The findings revealed that while sports bras are essential for reducing breast pain during exercise, achieving 100 percent bounce reduction could unintentionally increase loading on the spine.
Simulated conditions showed that bras eliminating breast movement led to higher spinal moments, which could elevate the risk of lumbar back pain. Researchers emphasised the importance of striking an optimal balance in bra design; reducing breast bounce without overloading the spine.
r Mills said: “While a supportive sports bra is crucial for exercise comfort, excessive bounce reduction may place additional strain on spinal muscles, increasing the risk of back pain.”
The study, built on two decades of research by the University’s Research Group in Breast Health, highlights the need for bra manufacturers to consider the unseen musculoskeletal impacts on the human body in their designs. Professor Wakefield-Scurr, often referred to as the ‘Bra Professor’, added, “These findings suggest that striving for maximum bounce reduction may inadvertently pose challenges to spinal health during activities like running.
“As sports bras evolve, this study challenges industry leaders to innovate designs that balance comfort, breast support, and holistic health, ensuring that bounce reduction doesn’t come at a cost to spinal health.”

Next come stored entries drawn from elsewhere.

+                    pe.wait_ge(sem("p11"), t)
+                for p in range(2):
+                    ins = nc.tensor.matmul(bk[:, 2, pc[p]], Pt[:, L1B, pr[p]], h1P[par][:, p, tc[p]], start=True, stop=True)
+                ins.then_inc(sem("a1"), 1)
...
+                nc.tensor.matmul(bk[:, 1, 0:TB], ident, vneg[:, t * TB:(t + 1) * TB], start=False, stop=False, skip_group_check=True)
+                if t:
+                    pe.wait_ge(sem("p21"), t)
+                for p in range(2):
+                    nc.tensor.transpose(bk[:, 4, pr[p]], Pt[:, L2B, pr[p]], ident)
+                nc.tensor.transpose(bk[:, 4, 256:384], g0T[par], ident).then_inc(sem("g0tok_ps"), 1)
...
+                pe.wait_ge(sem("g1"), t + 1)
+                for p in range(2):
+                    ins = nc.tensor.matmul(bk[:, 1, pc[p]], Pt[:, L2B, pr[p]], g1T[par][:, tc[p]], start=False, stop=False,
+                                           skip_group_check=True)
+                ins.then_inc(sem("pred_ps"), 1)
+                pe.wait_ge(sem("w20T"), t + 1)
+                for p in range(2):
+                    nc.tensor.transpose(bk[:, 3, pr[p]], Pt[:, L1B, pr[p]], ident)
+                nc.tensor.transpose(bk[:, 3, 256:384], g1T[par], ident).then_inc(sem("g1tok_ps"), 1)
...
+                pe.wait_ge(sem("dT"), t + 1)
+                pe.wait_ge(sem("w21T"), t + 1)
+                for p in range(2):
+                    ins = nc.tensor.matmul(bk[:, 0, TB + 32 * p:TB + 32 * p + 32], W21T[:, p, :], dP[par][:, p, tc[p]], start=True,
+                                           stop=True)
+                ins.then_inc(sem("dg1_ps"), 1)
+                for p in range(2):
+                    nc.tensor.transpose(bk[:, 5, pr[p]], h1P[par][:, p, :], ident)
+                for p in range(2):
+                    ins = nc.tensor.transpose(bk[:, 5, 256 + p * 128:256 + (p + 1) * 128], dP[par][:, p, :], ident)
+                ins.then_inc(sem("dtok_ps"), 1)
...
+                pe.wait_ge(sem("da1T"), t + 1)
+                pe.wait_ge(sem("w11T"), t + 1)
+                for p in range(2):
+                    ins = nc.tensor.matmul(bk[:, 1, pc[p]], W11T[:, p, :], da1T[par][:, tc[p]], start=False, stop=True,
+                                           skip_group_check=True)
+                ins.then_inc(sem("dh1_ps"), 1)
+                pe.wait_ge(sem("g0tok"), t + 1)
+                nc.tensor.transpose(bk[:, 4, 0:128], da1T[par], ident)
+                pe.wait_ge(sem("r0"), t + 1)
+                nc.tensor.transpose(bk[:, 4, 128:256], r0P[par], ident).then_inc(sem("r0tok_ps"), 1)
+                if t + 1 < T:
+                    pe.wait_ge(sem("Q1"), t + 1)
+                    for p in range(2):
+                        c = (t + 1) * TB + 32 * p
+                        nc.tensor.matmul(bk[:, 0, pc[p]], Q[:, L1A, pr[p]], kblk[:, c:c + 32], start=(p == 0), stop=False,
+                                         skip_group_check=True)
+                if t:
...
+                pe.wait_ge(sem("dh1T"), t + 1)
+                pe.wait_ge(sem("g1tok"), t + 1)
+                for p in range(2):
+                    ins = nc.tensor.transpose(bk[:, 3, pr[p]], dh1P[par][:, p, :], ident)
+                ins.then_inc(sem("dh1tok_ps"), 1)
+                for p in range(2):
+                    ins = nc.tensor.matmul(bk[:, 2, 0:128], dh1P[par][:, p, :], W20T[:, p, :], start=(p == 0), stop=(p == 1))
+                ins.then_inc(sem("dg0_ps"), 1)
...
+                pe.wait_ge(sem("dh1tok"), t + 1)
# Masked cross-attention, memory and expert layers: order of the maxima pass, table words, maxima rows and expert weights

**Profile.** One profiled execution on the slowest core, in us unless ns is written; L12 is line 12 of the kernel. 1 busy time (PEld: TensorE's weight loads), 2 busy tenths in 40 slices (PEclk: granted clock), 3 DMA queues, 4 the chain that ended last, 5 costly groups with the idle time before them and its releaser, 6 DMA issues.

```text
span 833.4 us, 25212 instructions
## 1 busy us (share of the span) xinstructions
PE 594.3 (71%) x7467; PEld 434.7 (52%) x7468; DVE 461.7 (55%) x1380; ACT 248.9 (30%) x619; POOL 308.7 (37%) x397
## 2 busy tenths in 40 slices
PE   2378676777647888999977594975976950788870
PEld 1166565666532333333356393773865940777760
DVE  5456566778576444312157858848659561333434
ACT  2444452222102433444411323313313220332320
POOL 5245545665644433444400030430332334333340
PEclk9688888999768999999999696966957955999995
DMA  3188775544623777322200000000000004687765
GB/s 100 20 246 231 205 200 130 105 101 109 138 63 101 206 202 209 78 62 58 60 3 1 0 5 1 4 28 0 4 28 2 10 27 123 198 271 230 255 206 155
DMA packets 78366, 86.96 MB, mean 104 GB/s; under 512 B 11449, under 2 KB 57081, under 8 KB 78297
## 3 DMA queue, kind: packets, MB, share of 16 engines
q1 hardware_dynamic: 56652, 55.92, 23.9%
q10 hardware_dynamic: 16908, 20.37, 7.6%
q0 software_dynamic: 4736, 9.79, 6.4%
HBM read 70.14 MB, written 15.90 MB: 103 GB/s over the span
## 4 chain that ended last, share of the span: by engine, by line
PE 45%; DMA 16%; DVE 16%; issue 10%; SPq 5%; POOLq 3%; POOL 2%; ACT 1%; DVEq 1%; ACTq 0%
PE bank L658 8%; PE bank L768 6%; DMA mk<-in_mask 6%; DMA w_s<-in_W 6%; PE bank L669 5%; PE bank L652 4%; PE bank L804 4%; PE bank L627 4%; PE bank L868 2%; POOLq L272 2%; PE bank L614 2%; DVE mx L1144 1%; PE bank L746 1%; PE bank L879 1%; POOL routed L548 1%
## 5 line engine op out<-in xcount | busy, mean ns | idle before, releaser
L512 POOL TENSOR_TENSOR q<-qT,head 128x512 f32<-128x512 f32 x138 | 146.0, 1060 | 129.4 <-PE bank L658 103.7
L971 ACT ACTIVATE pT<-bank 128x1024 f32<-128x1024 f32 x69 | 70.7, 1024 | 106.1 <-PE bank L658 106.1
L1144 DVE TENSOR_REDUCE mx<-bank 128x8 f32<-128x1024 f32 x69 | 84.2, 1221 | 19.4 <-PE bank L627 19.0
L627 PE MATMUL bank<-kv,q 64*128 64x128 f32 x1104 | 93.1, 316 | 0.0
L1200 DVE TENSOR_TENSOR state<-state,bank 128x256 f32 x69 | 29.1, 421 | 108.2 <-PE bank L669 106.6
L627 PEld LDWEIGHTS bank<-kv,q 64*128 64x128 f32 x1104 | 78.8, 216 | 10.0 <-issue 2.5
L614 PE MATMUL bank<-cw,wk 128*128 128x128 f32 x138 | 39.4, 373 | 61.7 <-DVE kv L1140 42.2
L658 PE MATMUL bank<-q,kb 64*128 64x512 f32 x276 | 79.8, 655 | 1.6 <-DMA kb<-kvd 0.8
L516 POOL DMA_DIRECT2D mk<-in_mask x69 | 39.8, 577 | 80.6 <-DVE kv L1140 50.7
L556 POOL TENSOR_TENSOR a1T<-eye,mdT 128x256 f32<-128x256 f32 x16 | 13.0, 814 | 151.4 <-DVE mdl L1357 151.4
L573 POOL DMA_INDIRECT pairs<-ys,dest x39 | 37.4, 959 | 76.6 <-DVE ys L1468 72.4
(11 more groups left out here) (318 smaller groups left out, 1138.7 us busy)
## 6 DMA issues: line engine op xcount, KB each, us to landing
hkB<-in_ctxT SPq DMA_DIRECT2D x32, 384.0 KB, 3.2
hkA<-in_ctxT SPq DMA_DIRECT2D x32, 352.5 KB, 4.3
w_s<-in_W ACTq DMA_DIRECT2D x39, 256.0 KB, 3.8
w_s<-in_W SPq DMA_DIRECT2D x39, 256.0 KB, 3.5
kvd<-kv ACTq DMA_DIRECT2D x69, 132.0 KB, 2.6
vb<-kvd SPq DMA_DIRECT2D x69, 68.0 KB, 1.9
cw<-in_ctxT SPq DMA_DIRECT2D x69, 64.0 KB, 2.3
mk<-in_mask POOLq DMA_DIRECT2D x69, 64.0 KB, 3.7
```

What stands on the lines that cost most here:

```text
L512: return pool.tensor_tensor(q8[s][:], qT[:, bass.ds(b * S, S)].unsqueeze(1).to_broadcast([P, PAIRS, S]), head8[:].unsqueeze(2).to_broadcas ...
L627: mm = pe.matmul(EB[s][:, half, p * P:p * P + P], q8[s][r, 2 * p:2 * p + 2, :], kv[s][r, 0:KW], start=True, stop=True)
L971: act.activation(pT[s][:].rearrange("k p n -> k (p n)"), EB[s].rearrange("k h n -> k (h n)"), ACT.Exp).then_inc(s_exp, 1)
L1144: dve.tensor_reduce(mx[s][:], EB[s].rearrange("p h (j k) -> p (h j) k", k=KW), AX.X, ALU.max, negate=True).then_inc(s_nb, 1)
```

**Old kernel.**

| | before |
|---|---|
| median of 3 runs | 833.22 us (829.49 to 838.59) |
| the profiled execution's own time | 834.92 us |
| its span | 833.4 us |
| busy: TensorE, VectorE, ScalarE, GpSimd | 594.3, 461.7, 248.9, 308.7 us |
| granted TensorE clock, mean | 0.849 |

The creation of a subject-specific female musculoskeletal model enabled researchers to gain a detailed understanding and approximation of changes in spinal moments, following simulated changes in breast motion during running.
Previous research by the Portsmouth team used the model to predict changes in spinal moments after breast surgery.
“The musculoskeletal model could become a useful tool in predicting appropriate and personalised rehabilitation recommendations, which could help ease the loading on the spine after breast surgeries”, explained Dr Mills.
“Understanding the individual muscular contributions will help to develop personalised pre-surgical rehabilitation programs as well as bras that work in tandem with each female body to maximise performance and reduce injury risk.
“Moving forward the key goal is to determine what is the optimal amount of bounce reduction to both reduce exercise induced breast pain and also the internal loading on the spine during physical activity.”